Once the line with "TensorE is busy 5.76" is found in the entries below, repeat it and each following line exactly, up to and including the line with "It is idle 42.3". Add no other lines.

MATERIAL FOR THIS TASK:
★ ★ ★ ★ ★ ★ ★

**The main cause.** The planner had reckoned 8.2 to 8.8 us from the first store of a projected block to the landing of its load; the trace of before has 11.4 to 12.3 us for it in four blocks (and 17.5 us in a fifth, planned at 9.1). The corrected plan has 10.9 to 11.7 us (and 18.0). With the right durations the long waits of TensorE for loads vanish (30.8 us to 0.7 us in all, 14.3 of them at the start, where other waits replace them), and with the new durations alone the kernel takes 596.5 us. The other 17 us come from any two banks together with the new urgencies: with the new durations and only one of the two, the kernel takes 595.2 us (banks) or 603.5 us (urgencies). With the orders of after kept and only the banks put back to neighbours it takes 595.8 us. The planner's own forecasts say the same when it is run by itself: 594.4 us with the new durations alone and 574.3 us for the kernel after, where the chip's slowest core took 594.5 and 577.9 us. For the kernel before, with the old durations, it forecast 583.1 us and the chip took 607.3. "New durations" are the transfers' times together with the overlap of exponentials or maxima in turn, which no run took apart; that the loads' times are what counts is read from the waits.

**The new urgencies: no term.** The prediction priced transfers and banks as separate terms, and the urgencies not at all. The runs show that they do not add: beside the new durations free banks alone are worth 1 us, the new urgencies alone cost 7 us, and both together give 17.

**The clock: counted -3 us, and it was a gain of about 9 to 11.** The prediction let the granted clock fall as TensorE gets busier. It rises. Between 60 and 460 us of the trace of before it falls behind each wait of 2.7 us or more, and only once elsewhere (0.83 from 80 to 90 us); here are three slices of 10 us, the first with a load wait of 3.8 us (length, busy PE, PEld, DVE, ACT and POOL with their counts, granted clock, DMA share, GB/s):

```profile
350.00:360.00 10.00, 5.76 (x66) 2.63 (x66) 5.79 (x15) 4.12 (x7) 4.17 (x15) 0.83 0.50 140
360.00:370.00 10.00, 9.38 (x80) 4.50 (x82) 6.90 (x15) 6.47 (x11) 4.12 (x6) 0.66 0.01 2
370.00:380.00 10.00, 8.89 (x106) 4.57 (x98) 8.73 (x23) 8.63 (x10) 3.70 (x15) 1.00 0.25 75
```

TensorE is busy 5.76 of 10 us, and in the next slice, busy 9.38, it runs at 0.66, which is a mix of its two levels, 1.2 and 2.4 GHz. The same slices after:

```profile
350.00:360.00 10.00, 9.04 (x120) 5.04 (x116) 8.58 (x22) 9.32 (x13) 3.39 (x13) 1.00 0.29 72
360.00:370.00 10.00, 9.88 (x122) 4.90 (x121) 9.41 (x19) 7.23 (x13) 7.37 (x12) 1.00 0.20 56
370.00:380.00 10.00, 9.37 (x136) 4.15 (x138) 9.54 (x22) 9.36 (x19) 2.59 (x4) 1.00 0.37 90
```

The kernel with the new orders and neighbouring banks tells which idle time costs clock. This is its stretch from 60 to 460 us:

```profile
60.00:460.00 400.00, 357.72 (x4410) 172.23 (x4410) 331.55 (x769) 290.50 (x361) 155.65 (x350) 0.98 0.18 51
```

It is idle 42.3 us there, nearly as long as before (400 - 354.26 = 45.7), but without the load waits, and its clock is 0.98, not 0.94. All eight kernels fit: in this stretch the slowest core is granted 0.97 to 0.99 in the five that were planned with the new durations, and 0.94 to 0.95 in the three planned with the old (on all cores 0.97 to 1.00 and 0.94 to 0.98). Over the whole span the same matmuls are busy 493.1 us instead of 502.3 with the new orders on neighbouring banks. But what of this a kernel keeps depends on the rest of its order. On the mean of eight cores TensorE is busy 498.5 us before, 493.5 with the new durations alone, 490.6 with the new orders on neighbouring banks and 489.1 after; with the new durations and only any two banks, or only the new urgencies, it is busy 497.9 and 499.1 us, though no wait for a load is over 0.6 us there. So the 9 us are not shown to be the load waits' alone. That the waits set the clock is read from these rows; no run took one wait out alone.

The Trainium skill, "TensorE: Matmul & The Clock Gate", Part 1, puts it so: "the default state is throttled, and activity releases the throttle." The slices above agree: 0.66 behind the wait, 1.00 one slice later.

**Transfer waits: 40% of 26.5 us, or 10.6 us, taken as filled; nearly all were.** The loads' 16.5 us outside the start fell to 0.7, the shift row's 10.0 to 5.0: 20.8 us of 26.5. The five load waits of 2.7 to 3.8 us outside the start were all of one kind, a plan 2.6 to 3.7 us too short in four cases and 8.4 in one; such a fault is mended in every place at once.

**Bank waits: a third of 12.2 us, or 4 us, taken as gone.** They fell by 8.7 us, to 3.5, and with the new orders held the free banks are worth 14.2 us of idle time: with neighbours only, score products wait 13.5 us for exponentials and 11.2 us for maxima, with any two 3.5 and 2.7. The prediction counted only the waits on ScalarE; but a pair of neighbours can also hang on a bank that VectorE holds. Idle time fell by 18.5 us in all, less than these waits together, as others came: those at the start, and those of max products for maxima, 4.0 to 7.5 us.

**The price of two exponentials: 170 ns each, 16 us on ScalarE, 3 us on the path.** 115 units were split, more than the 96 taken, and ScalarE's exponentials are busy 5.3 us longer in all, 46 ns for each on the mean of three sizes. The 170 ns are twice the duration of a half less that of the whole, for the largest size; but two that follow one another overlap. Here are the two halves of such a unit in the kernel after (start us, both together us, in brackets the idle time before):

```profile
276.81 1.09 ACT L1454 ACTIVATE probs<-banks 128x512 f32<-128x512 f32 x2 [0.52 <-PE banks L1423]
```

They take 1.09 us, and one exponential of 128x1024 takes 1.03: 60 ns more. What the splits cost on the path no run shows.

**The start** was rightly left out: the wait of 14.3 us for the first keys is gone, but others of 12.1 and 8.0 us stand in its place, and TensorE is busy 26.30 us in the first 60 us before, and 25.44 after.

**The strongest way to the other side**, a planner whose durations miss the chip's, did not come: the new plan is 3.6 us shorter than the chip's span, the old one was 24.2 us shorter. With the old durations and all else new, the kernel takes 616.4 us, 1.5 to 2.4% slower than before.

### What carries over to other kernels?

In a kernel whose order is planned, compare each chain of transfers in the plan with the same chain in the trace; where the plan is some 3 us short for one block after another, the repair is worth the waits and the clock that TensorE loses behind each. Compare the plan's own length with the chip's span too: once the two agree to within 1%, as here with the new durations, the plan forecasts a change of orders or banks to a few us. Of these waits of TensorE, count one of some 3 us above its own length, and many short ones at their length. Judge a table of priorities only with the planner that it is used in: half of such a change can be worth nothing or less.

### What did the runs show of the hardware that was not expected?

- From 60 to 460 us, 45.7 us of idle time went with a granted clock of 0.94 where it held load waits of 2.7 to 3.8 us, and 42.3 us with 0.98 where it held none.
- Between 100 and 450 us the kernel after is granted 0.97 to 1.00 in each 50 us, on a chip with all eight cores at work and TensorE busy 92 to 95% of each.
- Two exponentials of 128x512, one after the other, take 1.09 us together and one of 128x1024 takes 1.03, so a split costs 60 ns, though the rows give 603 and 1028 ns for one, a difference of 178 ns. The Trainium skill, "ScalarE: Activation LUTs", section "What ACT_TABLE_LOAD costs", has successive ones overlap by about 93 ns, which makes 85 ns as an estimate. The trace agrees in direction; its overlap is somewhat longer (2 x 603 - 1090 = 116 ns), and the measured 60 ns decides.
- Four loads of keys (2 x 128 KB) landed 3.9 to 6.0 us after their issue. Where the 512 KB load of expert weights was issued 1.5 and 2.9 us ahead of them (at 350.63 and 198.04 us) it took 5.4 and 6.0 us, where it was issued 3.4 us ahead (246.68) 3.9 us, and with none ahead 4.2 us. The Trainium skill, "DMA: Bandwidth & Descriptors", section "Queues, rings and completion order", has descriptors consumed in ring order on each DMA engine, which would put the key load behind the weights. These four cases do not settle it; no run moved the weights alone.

★ ★ ★ ★ ★ ★ ★

EXERCISE RESULT:
TensorE is busy 5.76 of 10 us, and in the next slice, busy 9.38, it runs at 0.66, which is a mix of its two levels, 1.2 and 2.4 GHz. The same slices after:

```profile
350.00:360.00 10.00, 9.04 (x120) 5.04 (x116) 8.58 (x22) 9.32 (x13) 3.39 (x13) 1.00 0.29 72
360.00:370.00 10.00, 9.88 (x122) 4.90 (x121) 9.41 (x19) 7.23 (x13) 7.37 (x12) 1.00 0.20 56
370.00:380.00 10.00, 9.37 (x136) 4.15 (x138) 9.54 (x22) 9.36 (x19) 2.59 (x4) 1.00 0.37 90
```

The kernel with the new orders and neighbouring banks tells which idle time costs clock. This is its stretch from 60 to 460 us:

```profile
60.00:460.00 400.00, 357.72 (x4410) 172.23 (x4410) 331.55 (x769) 290.50 (x361) 155.65 (x350) 0.98 0.18 51
```

It is idle 42.3 us there, nearly as long as before (400 - 354.26 = 45.7), but without the load waits, and its clock is 0.98, not 0.94. All eight kernels fit: in this stretch the slowest core is granted 0.97 to 0.99 in the five that were planned with the new durations, and 0.94 to 0.95 in the three planned with the old (on all cores 0.97 to 1.00 and 0.94 to 0.98). Over the whole span the same matmuls are busy 493.1 us instead of 502.3 with the new orders on neighbouring banks. But what of this a kernel keeps depends on the rest of its order. On the mean of eight cores TensorE is busy 498.5 us before, 493.5 with the new durations alone, 490.6 with the new orders on neighbouring banks and 489.1 after; with the new durations and only any two banks, or only the new urgencies, it is busy 497.9 and 499.1 us, though no wait for a load is over 0.6 us there. So the 9 us are not shown to be the load waits' alone. That the waits set the clock is read from these rows; no run took one wait out alone.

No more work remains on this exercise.